> _Exercise description_:
Tally every line of the material where "left" occurs, then write the total by itself.

> _Extracted entries_:

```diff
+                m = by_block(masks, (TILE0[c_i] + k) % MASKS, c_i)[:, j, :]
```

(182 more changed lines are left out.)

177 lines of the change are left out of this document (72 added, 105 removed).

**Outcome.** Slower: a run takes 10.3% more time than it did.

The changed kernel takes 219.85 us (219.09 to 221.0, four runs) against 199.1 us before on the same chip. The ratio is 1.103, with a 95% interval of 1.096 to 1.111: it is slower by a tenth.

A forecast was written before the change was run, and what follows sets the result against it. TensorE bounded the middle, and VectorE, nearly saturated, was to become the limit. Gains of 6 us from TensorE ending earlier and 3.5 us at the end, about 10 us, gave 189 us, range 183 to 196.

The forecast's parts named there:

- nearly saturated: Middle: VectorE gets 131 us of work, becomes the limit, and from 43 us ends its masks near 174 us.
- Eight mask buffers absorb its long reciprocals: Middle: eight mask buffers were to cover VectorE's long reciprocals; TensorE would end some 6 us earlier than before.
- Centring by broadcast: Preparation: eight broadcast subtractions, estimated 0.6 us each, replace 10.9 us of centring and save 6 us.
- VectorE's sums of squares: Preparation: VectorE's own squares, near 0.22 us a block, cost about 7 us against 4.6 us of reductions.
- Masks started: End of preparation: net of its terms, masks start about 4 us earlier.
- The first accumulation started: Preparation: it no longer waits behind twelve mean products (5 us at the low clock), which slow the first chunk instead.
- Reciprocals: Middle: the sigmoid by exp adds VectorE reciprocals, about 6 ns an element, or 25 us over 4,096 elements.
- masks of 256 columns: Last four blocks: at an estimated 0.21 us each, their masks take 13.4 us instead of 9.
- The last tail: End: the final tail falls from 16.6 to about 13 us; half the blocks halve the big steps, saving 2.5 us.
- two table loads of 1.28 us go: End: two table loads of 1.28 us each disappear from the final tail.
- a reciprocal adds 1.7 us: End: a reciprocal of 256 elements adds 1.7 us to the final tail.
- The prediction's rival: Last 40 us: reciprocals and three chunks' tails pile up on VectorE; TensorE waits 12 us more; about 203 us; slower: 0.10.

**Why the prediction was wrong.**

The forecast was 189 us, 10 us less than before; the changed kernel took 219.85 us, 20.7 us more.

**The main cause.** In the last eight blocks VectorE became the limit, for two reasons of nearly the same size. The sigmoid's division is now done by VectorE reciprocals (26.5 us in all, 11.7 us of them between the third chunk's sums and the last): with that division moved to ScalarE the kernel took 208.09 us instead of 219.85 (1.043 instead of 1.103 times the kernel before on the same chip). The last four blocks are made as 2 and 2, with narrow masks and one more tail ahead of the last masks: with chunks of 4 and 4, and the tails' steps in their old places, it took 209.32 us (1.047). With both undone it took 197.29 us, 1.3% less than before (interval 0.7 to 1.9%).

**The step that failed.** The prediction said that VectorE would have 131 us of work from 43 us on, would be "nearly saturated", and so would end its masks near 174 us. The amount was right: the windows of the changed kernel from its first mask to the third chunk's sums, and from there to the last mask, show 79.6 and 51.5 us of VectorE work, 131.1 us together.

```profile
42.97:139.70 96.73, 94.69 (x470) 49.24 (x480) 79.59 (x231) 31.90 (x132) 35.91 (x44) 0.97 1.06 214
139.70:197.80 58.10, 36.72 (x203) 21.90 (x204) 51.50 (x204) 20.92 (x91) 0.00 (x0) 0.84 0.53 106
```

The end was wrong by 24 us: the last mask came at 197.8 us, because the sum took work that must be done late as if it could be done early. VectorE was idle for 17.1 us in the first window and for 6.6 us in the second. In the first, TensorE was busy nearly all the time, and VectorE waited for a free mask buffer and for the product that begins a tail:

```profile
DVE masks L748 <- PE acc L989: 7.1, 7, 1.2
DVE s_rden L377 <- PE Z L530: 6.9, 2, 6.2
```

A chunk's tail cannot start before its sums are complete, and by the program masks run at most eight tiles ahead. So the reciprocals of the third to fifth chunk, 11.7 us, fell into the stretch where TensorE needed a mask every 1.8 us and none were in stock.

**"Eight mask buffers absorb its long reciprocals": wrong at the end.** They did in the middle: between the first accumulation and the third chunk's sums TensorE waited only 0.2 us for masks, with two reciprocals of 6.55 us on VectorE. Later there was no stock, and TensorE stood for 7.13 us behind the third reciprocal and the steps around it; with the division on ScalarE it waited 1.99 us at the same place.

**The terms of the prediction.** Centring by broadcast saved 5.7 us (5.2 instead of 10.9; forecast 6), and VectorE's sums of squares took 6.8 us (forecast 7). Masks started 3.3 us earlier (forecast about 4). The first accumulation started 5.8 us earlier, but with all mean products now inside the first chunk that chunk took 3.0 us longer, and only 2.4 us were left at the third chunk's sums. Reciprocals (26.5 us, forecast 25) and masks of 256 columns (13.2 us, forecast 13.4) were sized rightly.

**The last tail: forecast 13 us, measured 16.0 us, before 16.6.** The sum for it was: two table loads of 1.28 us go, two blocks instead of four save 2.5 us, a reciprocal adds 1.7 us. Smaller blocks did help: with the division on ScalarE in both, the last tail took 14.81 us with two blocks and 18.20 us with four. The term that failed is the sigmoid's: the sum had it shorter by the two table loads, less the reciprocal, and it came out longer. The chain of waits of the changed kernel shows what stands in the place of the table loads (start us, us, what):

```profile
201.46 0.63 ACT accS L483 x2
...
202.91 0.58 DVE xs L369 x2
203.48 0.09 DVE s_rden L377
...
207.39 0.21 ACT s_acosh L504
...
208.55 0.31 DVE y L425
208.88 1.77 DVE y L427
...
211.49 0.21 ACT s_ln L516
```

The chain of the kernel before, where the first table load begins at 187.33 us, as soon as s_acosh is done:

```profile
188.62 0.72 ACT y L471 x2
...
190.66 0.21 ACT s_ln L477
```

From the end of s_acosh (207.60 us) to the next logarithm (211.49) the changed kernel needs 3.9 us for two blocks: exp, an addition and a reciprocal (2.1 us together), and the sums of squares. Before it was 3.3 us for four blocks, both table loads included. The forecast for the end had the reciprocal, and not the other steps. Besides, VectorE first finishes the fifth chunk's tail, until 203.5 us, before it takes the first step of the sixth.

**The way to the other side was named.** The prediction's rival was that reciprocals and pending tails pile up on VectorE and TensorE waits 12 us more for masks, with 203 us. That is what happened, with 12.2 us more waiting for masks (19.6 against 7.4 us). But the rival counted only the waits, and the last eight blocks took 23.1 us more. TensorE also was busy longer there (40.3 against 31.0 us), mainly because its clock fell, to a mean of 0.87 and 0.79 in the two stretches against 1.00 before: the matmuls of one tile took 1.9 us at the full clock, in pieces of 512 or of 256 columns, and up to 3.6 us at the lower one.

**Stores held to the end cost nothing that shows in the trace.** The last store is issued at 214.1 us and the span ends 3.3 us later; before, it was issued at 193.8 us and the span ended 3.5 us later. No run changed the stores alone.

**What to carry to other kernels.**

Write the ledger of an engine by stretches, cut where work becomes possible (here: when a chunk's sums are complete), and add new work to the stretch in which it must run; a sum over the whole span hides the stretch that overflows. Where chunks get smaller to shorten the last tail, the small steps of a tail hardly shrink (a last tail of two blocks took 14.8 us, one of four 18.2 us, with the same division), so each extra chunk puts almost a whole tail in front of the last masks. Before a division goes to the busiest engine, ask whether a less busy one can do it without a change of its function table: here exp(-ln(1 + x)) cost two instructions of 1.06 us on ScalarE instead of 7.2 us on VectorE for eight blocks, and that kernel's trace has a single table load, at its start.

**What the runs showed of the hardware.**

> _Response to this task_:
3